Associate Architect
Gaston Tolila
Structural Engineer
Ramon Gilsanz, GMS
Jane y David Walentas
Built in
2007 – 2011
Built-up Area
450 m²
Brooklyn, New York, United States
Some parts of this article have been translated using Google’s translation engine. We understand the quality of this translation is not excellent and we are working to replace these with high quality human translations.


The Jane´s Carousel, gift of the marriage Jane and David Walentas to the city, was built in 1922 by the Philadelphia Toboggan Company. With its 48 horses carved and distributed in 3 rows it also has 2 beautiful cars. All components were completely restored by hand in the warehouses that Jane Walentas owned in the area. The Walentas family commissioned Jean Nouvel to create the majestic enclosure that protects the carousel.

What began as an attraction at a theme park in Youngstown, Ohio, almost a century ago, has become a colorful and joyful work after its salvation from Idaro Park in 1984. After decades of thorough restoration, the carousel It was finally opened to the public on September 16, 2011 and serves as a focal point for the site on the banks of the river, owned by the Walentas. Most of the family’s development has been in this part of Brooklyn, since David invested money in the purchase of land in 1983 in the area that was then abandoned.


The carousel is located in the Empire Fulton Ferry section of Brooklyn Bridge Park, at 45 Dock St, between the cobbled pier of the Brooklyn Bridge and the slender steel pier of the Manhattan Bridge, a few meters from the East River, in New York , U.S. The place is known as DUMBO, for the acronym of Down Under The Manhattan Bridge Overpass.

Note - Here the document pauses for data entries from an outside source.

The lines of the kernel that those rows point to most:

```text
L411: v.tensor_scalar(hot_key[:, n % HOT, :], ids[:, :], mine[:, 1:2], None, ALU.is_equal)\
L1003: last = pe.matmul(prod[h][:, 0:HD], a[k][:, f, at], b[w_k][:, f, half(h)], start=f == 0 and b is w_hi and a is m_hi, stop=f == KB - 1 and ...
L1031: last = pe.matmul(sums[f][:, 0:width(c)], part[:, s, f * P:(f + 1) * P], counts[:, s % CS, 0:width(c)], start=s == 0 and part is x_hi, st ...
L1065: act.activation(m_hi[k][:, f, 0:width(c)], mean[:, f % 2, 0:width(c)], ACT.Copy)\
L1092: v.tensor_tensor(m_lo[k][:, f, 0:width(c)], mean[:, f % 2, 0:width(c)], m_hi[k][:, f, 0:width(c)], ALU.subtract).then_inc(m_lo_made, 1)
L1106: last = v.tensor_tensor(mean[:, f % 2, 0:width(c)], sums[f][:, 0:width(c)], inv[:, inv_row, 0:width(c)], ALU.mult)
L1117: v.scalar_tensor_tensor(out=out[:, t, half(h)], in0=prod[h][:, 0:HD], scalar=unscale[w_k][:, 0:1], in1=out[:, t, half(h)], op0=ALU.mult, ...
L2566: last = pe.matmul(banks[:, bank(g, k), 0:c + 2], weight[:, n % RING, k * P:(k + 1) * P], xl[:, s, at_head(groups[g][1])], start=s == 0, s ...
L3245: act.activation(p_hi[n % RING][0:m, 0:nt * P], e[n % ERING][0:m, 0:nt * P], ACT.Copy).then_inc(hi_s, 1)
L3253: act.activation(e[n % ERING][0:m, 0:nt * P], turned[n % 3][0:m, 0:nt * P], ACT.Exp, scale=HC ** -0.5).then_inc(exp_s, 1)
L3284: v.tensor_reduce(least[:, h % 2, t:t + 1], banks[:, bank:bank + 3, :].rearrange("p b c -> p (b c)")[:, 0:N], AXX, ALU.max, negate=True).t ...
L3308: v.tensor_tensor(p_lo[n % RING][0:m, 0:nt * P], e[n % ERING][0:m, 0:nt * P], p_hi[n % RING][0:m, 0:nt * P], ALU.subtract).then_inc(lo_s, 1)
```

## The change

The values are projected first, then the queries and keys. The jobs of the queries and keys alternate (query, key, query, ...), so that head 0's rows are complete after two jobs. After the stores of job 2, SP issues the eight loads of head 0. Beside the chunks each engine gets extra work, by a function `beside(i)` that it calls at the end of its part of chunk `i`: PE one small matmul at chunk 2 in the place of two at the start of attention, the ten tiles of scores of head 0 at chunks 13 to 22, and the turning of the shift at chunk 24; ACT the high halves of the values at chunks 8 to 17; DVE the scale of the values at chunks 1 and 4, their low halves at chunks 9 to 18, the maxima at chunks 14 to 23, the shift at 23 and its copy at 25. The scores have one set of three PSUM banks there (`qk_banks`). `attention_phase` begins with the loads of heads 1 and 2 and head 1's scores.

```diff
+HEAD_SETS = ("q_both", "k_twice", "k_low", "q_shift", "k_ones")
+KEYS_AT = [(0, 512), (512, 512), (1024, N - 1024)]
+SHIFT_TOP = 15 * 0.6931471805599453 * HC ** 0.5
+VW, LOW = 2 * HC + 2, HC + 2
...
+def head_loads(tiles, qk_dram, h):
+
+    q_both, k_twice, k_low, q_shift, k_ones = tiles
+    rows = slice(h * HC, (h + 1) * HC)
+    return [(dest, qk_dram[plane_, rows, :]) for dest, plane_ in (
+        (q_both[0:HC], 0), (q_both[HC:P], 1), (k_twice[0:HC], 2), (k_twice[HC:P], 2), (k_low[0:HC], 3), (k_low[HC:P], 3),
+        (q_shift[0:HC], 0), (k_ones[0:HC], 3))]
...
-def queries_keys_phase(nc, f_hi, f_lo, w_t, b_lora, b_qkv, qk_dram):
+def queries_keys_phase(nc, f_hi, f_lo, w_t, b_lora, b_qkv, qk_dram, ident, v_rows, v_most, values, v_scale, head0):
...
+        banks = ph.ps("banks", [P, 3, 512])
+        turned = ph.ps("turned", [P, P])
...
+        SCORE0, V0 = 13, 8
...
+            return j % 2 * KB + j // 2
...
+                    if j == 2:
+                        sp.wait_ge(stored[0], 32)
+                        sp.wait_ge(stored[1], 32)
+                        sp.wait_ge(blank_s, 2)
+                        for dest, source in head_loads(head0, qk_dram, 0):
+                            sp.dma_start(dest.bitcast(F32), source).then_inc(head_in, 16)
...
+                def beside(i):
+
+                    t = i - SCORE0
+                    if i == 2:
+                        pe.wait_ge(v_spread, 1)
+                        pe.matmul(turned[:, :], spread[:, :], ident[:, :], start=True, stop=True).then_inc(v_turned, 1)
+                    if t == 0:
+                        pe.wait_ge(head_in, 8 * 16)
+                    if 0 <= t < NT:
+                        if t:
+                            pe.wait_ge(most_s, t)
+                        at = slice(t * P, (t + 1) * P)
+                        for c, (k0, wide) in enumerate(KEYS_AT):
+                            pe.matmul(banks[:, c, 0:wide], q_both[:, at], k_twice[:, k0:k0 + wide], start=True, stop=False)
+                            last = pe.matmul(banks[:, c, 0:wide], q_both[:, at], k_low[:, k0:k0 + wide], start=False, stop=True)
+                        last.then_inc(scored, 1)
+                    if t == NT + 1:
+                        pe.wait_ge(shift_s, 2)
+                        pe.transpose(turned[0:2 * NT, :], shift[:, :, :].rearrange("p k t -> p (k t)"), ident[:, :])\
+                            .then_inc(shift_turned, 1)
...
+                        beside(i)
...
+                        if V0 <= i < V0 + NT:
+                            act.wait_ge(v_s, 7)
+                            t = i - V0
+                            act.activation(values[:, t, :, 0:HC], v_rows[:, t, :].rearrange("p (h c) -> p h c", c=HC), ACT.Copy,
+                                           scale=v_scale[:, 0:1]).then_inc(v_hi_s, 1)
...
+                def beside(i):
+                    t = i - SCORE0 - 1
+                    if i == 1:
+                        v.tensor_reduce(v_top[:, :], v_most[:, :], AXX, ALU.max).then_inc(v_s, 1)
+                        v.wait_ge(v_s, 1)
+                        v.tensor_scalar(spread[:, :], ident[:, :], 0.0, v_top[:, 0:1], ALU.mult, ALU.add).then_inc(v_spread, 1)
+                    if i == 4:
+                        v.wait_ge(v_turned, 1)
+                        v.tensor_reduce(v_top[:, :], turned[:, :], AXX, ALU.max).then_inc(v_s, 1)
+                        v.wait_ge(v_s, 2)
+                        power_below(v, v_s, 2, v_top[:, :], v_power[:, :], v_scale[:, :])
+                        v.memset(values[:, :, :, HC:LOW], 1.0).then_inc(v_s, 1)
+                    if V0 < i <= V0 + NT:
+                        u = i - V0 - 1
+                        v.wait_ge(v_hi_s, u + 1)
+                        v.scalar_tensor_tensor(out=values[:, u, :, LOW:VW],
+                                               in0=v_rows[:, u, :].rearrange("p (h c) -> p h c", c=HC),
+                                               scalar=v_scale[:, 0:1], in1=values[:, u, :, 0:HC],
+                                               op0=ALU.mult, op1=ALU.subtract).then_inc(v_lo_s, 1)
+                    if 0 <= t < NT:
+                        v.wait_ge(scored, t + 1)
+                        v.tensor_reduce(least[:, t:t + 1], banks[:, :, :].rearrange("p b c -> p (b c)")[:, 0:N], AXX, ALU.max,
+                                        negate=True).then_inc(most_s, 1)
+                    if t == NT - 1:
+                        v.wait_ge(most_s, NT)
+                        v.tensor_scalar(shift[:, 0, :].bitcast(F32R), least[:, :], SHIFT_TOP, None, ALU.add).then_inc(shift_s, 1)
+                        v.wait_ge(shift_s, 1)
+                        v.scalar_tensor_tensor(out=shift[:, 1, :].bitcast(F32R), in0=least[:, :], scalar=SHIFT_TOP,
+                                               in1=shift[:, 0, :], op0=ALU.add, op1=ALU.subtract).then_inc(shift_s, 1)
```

The carousel site was formerly an area full of industrial activities that over the years fell into a state of abandonment until the recent 35-hectare redevelopment initiative of the Brooklyn Bridge coastline. As part of the agendas of PlaNYC and Vision 2020 Mayoral, the city’s water fronts have become a focus of attention. Throughout the five counties there is a conscious effort to recover and restore coastal ecosystems and underutilized areas. One of those locations is Empire-Fulton Ferry State Park, home of the carousel. The walk in the theme park plays an integral role in this broader initiative by becoming a social activator of the previously abandoned urban fabric.


The objective of the pavilion is to protect the carousel, as well as to become a cozy public space for the children of the city who go to enjoy a fun-filled ride. At night, the pavilion becomes a magic lantern, visible from the surrounding environment.


The current Jane´s Carousel is made up of two very different volumes between them, the original carousel with many details and decorations where colors, lights and shapes are unleashed and the minimalist glass and steel pavilion of the Jean Nouvel Atelier.

Structure and materials

It is a square base pavilion 21.95×21.95m and a height of 8.23m made of acrylic and steel. In the center of the base is located the carousel with 15.24m in diameter and 6.10m high, under a circular skylight of equal measure.

The main structure of the building is formed by four cylindrical steel columns, 0.61cm in diameter, located 1.98m away from the facades and joined by four steel beams located on the roof. It sits on a 1.83m high concrete warehouse that raises the floor of the carousel above the flood line and is used as a passive ventilation device to cool the building.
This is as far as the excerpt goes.